Activity: Read the lines below, and copy any that contain the string "xcount".

Material for the task:
★ ★ ★ ★ ★ ★ ★
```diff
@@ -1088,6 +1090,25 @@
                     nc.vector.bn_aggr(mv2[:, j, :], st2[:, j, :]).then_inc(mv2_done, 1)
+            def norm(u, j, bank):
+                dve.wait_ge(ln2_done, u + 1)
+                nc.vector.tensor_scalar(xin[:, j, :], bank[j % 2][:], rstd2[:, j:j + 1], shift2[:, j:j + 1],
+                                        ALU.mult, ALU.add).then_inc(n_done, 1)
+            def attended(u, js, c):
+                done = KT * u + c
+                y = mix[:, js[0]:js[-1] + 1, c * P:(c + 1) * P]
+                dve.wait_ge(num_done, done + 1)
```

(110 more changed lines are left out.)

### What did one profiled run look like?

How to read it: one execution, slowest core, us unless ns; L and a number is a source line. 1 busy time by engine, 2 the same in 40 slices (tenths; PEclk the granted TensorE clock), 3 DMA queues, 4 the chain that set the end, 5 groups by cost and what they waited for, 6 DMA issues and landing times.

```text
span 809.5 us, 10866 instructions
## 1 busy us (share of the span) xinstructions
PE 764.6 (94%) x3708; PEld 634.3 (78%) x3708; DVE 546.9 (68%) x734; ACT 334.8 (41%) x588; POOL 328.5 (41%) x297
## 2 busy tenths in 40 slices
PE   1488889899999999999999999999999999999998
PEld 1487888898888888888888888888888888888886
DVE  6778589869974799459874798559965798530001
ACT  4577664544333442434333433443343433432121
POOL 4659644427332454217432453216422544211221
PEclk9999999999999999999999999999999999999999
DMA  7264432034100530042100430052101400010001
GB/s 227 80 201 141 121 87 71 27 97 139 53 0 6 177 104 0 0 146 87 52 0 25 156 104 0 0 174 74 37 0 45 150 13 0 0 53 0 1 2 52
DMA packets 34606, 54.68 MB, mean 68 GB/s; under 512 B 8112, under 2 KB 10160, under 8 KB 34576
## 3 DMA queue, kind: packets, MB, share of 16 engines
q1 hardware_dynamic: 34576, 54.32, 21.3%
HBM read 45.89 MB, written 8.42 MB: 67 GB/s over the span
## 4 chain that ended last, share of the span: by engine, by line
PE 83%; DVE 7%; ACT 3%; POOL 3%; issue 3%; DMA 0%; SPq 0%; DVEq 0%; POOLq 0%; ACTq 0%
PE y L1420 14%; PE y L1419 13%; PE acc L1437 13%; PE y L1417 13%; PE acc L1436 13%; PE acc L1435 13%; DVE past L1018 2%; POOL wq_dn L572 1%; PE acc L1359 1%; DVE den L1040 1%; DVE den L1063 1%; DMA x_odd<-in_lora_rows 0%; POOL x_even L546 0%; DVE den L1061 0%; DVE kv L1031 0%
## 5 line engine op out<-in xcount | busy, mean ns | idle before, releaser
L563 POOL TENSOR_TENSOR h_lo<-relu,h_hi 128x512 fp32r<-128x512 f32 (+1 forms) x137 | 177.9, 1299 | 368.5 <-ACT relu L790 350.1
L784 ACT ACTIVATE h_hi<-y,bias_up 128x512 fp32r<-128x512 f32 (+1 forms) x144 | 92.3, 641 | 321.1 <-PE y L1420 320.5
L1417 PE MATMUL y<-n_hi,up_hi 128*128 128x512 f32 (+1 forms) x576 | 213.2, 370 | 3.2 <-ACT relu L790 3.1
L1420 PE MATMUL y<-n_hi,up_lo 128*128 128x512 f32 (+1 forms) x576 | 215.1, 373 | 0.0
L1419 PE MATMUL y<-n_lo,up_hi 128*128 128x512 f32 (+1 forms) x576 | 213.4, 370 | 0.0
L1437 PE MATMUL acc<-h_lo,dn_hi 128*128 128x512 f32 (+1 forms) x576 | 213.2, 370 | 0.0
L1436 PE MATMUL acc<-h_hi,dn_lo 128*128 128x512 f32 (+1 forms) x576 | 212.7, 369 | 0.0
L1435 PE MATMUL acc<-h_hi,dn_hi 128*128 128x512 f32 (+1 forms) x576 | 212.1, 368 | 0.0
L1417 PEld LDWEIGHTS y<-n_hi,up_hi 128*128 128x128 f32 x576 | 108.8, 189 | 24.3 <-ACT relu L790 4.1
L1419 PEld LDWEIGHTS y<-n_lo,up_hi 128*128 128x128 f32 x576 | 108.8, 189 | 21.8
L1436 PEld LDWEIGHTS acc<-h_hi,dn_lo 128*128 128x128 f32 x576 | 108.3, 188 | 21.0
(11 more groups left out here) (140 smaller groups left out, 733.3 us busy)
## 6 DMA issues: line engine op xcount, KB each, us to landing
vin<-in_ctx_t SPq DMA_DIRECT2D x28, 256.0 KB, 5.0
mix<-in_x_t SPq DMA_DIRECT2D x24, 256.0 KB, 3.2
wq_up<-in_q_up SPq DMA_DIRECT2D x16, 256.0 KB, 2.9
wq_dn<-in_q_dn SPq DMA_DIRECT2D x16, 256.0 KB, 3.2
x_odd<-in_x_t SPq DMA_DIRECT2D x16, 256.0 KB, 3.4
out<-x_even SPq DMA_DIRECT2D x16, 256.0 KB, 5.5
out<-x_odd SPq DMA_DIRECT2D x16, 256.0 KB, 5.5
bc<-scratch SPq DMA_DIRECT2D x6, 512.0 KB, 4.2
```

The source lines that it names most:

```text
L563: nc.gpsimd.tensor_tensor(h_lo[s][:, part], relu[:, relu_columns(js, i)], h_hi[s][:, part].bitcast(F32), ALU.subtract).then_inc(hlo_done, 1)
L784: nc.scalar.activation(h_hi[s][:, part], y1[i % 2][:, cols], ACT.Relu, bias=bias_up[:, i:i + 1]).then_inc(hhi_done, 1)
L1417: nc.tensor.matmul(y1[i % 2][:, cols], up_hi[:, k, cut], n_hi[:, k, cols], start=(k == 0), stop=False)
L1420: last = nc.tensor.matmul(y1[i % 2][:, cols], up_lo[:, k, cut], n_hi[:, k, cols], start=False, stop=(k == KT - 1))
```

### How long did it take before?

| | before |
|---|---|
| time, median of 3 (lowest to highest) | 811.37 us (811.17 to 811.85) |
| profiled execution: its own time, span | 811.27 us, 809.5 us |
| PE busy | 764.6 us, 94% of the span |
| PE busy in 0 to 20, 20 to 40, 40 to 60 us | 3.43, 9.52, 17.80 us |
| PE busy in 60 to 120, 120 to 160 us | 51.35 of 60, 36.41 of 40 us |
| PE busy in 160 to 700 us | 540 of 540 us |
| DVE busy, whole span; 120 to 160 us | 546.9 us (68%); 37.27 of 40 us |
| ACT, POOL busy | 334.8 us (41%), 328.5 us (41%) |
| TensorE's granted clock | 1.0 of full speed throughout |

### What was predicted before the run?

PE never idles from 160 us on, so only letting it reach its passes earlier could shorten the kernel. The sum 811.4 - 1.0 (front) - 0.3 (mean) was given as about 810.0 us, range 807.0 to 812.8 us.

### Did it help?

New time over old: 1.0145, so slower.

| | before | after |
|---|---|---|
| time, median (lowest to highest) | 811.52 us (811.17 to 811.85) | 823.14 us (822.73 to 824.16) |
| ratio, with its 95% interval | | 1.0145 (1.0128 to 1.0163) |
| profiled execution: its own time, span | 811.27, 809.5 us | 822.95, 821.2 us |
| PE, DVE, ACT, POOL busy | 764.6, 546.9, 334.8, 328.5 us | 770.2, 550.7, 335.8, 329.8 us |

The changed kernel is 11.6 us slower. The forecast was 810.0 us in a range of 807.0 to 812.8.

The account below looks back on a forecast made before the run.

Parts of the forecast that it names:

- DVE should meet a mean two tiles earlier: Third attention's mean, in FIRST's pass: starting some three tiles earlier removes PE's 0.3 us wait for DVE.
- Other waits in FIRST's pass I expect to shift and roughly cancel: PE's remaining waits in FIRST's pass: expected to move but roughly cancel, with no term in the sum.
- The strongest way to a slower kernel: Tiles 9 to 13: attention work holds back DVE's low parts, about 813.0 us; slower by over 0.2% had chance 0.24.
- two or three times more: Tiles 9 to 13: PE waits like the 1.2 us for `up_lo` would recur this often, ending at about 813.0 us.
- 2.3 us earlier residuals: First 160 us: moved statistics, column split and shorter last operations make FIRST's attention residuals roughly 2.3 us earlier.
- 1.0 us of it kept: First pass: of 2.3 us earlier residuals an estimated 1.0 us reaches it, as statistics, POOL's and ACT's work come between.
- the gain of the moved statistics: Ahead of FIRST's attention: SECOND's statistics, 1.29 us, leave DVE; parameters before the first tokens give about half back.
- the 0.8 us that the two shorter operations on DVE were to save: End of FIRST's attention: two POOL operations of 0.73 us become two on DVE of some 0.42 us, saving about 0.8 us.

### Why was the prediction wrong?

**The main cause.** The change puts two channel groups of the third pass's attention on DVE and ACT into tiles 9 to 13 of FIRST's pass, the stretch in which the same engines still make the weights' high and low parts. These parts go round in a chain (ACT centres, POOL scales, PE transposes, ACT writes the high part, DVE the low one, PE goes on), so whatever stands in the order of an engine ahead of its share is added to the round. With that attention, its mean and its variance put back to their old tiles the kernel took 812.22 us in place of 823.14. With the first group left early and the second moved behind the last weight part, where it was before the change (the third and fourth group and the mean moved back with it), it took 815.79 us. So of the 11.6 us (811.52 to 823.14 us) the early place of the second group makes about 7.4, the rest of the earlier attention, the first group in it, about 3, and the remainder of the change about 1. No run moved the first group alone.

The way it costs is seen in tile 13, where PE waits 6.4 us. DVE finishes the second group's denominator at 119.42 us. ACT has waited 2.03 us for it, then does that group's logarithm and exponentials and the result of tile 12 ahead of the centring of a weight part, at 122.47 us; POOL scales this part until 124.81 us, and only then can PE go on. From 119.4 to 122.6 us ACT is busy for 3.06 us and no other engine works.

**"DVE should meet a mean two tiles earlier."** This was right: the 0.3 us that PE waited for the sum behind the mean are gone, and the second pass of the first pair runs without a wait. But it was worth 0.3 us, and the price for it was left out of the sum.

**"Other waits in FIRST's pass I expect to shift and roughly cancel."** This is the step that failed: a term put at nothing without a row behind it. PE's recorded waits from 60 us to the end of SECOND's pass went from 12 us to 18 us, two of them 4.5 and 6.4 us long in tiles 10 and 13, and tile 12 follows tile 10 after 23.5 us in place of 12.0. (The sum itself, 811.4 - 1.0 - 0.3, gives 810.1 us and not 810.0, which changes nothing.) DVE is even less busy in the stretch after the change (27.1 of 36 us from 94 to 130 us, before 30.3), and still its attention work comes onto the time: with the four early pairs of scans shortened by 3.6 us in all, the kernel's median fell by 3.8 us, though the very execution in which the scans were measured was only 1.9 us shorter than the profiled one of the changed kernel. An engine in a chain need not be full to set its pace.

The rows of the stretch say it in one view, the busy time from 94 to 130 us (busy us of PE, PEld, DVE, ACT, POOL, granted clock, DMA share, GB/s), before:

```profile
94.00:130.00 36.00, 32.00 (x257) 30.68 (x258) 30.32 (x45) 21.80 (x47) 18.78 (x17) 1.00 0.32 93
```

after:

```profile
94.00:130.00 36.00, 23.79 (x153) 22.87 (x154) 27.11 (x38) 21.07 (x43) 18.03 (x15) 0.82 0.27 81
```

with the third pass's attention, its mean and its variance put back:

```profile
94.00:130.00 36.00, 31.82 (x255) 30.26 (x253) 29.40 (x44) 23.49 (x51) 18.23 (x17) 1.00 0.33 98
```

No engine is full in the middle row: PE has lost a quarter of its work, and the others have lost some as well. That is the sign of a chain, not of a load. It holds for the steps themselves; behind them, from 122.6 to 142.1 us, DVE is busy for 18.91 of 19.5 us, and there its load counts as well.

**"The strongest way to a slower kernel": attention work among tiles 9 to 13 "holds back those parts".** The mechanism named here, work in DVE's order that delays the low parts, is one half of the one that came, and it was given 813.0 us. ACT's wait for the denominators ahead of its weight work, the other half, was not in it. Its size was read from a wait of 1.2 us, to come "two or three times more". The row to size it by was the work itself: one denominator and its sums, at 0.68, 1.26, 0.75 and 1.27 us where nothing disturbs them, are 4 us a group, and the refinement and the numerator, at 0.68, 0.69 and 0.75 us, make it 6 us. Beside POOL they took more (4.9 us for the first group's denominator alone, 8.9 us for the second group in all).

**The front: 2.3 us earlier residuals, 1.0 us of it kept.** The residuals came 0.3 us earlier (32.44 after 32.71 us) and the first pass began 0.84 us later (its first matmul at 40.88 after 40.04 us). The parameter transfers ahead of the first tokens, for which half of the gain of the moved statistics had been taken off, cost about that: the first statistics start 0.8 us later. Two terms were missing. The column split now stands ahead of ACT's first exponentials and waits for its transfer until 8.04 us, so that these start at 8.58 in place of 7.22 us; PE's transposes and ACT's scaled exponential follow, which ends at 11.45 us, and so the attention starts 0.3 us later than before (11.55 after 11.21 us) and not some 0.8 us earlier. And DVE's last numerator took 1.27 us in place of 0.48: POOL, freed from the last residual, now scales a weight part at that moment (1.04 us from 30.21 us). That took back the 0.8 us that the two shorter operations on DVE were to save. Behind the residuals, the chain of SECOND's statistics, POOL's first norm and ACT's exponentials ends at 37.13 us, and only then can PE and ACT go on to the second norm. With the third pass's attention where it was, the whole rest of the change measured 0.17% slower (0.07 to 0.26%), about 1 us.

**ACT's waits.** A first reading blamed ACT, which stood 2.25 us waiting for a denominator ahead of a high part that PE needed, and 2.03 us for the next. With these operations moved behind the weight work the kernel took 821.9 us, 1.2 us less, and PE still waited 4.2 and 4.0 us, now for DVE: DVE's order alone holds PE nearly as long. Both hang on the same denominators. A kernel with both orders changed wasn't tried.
★ ★ ★ ★ ★ ★ ★
Solution:
## 5 line engine op out<-in xcount | busy, mean ns | idle before, releaser
## 6 DMA issues: line engine op xcount, KB each, us to landing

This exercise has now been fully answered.